- _How to complete this task_
Each line of the entries that mentions the string "beside" needs to be reported.

[Items from a data source]
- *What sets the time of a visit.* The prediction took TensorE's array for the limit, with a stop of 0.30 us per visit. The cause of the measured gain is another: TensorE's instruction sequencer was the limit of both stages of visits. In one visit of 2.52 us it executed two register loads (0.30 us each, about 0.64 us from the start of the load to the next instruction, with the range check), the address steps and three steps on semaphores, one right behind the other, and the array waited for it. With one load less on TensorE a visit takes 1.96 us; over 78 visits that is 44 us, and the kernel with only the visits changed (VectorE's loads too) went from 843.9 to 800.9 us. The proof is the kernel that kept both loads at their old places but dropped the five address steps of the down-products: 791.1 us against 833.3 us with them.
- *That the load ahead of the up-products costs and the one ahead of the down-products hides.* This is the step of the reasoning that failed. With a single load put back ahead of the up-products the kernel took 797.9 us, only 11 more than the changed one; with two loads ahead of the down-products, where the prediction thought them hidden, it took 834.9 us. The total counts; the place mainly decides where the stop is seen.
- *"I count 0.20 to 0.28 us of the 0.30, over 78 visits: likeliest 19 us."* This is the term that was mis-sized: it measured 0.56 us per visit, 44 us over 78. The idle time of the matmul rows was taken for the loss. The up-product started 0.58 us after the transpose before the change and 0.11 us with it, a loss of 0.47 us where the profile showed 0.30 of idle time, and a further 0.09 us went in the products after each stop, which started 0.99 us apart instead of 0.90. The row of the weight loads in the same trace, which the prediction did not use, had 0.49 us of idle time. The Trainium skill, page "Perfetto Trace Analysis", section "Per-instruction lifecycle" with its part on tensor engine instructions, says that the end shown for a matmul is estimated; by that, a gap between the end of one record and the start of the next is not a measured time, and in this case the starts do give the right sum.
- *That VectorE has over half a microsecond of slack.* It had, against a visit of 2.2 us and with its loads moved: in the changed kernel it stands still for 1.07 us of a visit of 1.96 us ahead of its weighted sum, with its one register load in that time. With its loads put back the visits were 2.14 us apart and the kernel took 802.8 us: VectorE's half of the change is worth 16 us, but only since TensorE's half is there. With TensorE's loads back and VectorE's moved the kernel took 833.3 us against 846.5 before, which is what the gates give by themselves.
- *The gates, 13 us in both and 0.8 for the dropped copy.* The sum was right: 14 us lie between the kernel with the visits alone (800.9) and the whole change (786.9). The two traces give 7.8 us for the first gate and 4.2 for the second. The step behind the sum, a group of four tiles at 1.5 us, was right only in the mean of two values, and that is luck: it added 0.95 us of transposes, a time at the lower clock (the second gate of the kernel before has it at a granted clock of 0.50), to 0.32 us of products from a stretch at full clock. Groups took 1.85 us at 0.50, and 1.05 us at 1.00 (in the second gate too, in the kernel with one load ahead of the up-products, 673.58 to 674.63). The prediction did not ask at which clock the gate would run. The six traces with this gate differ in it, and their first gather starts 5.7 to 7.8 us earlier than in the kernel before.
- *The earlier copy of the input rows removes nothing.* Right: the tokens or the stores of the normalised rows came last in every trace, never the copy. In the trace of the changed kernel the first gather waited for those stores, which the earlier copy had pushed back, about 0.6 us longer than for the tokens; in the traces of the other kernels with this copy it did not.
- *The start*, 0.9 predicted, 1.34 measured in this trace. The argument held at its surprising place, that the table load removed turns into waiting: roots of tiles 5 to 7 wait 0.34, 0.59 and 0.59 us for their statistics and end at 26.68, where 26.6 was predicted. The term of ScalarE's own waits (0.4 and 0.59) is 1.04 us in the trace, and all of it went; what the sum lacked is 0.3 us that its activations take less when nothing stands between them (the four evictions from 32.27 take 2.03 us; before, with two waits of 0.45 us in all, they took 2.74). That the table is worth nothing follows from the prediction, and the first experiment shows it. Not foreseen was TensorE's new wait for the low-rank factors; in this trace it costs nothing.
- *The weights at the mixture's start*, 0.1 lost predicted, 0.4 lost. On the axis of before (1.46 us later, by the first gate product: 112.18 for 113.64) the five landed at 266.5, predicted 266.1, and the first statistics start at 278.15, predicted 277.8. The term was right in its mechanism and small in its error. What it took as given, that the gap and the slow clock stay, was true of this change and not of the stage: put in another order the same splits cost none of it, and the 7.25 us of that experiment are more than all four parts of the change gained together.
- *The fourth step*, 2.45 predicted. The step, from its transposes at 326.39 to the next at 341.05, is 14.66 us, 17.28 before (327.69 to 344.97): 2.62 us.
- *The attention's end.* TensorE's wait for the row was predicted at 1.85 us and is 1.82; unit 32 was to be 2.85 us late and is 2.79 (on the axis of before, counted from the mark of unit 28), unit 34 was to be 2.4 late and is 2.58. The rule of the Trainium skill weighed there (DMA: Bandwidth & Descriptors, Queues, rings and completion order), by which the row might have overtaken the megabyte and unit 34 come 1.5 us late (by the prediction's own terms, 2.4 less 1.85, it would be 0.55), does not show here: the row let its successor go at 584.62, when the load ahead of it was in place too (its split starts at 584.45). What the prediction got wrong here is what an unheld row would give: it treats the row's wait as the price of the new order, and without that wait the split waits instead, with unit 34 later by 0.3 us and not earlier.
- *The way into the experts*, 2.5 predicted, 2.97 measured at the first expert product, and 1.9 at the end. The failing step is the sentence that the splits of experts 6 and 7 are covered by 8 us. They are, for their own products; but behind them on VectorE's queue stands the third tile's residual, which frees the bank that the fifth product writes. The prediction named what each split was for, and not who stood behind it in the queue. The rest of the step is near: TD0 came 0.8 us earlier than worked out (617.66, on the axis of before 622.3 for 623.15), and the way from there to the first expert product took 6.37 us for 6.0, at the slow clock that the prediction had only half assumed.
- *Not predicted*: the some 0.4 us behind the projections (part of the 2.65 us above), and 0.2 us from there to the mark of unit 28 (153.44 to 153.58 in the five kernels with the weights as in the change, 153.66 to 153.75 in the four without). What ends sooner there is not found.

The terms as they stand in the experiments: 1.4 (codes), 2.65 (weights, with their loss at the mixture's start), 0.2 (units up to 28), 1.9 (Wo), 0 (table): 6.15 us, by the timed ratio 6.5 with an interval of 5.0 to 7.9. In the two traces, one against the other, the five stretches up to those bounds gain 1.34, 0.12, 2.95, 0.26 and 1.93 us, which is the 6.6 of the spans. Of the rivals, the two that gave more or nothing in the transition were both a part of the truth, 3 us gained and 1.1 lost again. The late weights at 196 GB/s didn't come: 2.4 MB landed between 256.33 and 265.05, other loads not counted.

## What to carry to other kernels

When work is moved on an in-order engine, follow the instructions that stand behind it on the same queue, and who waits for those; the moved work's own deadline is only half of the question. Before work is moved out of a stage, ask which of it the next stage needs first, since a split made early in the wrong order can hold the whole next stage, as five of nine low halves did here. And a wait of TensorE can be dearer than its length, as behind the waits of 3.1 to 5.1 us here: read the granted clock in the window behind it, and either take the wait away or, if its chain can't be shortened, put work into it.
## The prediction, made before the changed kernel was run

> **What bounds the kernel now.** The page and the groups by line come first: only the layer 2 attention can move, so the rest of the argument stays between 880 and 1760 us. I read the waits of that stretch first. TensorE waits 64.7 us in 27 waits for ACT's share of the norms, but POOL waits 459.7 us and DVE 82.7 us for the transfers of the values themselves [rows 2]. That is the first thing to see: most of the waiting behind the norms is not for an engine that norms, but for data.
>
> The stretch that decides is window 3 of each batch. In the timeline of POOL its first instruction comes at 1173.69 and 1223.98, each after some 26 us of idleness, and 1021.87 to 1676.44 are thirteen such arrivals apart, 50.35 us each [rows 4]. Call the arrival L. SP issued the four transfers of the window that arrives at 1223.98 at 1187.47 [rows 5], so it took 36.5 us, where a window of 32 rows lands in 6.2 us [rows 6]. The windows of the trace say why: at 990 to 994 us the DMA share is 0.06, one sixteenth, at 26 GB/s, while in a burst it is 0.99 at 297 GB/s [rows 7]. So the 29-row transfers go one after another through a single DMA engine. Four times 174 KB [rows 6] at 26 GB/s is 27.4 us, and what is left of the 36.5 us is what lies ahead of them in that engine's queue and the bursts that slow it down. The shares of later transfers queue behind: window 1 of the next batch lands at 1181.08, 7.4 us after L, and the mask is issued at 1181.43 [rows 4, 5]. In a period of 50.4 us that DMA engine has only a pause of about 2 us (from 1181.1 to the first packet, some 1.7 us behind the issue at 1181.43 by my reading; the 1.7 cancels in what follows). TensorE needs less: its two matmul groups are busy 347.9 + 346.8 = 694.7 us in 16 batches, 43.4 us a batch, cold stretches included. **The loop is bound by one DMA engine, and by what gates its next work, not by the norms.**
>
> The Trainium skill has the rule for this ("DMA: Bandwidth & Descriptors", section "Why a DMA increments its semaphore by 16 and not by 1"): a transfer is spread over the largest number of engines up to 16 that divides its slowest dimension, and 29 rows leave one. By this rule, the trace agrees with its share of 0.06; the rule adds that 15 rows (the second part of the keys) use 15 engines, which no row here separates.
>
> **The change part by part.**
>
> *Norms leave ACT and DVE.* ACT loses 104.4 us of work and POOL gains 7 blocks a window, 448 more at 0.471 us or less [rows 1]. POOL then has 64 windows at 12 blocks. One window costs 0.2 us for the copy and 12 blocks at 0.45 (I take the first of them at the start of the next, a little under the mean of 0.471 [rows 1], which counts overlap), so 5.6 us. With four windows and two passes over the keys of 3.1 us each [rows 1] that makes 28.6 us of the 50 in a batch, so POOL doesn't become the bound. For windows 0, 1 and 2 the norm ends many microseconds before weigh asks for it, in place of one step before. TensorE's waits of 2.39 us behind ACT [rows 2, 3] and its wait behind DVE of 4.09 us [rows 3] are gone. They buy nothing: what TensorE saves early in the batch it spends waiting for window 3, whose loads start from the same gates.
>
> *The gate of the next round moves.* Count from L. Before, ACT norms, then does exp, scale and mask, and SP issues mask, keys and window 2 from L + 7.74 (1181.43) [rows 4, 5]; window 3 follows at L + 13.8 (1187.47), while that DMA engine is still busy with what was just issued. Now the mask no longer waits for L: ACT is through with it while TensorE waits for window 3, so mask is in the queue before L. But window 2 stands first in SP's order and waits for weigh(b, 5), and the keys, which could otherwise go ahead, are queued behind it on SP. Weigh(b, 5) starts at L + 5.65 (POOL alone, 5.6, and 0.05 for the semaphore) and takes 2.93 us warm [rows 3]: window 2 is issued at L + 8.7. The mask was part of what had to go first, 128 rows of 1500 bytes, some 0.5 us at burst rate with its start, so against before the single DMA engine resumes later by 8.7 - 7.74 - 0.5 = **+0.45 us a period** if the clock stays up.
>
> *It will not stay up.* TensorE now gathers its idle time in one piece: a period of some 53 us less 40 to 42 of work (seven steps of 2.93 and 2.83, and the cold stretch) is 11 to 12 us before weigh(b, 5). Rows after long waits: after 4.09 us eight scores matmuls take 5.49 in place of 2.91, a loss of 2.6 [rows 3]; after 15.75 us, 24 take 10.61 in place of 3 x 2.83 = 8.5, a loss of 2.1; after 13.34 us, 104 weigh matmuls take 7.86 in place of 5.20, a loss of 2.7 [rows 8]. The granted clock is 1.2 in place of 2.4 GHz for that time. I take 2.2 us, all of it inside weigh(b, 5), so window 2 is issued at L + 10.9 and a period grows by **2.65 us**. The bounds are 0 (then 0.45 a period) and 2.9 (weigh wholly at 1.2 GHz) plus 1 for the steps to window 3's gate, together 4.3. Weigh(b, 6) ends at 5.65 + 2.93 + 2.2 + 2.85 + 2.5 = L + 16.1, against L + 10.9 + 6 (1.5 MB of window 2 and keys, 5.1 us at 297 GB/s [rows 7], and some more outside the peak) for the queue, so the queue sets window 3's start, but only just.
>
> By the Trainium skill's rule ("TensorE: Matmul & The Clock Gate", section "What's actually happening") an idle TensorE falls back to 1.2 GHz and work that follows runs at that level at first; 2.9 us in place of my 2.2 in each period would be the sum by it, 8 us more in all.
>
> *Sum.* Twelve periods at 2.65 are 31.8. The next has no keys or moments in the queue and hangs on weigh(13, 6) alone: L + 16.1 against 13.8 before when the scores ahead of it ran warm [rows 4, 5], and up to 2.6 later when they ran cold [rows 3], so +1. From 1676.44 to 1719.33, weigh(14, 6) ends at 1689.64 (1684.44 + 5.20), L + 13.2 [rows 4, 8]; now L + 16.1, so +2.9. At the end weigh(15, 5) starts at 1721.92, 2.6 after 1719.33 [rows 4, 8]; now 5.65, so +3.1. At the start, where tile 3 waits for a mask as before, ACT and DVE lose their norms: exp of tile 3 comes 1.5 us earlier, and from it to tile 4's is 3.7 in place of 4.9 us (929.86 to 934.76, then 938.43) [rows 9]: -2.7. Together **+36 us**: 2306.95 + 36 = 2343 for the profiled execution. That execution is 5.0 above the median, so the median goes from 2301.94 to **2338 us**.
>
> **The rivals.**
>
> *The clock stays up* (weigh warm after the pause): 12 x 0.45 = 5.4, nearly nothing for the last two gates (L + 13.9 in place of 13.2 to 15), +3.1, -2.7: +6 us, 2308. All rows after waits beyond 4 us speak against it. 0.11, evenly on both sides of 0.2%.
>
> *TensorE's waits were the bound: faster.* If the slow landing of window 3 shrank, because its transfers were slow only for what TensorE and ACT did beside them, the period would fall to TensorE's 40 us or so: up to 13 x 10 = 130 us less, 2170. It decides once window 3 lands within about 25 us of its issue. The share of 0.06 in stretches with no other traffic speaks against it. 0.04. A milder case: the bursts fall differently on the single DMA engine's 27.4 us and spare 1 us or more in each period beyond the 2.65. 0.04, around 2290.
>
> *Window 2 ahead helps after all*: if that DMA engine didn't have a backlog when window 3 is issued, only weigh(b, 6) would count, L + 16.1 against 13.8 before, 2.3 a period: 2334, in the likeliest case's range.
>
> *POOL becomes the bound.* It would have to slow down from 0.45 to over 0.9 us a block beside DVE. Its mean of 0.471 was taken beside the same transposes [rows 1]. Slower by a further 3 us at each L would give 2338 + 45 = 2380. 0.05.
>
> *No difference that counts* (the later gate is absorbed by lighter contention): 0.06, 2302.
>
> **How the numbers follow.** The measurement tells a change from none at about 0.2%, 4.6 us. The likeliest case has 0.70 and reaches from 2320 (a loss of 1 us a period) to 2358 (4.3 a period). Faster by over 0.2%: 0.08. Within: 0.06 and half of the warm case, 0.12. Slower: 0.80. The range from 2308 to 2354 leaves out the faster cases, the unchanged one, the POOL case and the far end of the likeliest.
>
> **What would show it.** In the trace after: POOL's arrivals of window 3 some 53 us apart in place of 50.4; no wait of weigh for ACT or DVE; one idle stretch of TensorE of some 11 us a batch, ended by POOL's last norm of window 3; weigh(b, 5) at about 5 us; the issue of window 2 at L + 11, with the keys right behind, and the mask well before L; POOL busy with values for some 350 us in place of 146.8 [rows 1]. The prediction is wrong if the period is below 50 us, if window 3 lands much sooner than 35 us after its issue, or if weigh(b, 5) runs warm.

- _Exercise result_
> *TensorE's waits were the bound: faster.* If the slow landing of window 3 shrank, because its transfers were slow only for what TensorE and ACT did beside them, the period would fall to TensorE's 40 us or so: up to 13 x 10 = 130 us less, 2170. It decides once window 3 lands within about 25 us of its issue. The share of 0.06 in stretches with no other traffic speaks against it. 0.04. A milder case: the bursts fall differently on the single DMA engine's 27.4 us and spare 1 us or more in each period beyond the 2.65. 0.04, around 2290.
> *POOL becomes the bound.* It would have to slow down from 0.45 to over 0.9 us a block beside DVE. Its mean of 0.471 was taken beside the same transposes [rows 1]. Slower by a further 3 us at each L would give 2338 + 45 = 2380. 0.05.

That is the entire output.